According to more documents leaked by Snowden, the NSA entered into a $10 million contract with RSA to place a flawed formula within encryption software (which is widely used in personal computers and other products) to obtain "back door" access to data.
The RSA software that contained the flawed formula was called Bsafe, which was meant to increase security in computers. The formula was an algorithm called Dual Elliptic Curve, and it was created within the NSA. RSA started using it in 2004 even before the National Institutes of Standards and Technology (NIST) approved it.
According to the RSA, it had no idea that the algorithm was flawed, or that it gave the NSA back door access to countless computers and devices. The NSA reportedly sold the algorithm as an enhancement to security without letting the RSA in on its real intentions.
In fact, RSA responded to media reports about its contract with the NSA, saying it was never secret at all. It said the fact that RSA worked with NSA was always made public, but that RSA had no idea the government agency was actually sabotaging its encryption product.

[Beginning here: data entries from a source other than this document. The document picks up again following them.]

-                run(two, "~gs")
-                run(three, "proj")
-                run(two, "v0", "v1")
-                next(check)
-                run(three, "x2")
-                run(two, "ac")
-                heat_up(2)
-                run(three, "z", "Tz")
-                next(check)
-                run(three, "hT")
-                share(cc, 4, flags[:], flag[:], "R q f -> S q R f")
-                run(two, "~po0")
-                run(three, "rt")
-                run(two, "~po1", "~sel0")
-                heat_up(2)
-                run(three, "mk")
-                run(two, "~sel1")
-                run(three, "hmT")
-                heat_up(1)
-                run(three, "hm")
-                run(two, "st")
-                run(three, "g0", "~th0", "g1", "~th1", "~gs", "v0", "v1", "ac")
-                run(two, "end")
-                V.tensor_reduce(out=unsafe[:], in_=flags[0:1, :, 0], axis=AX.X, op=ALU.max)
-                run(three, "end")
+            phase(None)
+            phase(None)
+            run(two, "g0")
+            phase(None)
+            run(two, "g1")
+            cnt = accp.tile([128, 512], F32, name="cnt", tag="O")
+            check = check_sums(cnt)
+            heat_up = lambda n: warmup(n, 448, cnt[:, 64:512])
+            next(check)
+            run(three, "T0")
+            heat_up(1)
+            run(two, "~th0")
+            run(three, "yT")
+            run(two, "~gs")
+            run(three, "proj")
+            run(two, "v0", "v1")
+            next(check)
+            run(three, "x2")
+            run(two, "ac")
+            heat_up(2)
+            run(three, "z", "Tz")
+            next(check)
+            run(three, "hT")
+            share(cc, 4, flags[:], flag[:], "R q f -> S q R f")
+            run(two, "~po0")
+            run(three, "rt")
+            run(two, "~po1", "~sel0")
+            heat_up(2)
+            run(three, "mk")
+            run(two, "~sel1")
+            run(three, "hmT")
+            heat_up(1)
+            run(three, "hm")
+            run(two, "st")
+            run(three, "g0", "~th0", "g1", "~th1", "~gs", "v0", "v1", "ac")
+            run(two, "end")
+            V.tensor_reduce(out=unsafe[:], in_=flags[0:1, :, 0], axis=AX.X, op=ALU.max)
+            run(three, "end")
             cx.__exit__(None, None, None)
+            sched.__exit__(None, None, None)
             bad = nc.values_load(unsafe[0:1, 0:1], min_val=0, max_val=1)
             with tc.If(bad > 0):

"Recent press coverage has asserted that RSA entered into a 'secret contract' with the NSA to incorporate a known flawed random number generator into its BSAFE encryption libraries. We categorically deny this allegation," said RSA in a
"We have worked with the NSA, both as a vendor and an active member of the security community. We have never kept this relationship a secret and in fact have openly publicized it. Our explicit goal has always been to strengthen commercial and government security."
Many in the security community were surprised at RSA's entanglement with the NSA, but the latest news of a $10 million contract as well has really shocked the industry.
RSA is known as a pioneer in the realm of computer security, and has notoriously fought off the NSA in previous attempts at breaking encryption.
Back in the 1990s, RSA -- which was started by MIT professors in the 1970s and is now a subsidiary of EMC Corp. -- rallied against the Clinton administration's "Clipper Chip," which was supposed to be a required component in computers and phones that would allow government officials to bypass encryption with a warrant.
RSA created a public campaign against the Clipper Chip, and it was eventually tossed out. However, it resorted to export controls to stop enhanced cryptography from crossing U.S. borders, and RSA fought further. RSA then established an Australian division that could ship the products it wanted.
RSA told customers to stop using the NSA formula in Bsafe when NIST issued new guidance in September 2013.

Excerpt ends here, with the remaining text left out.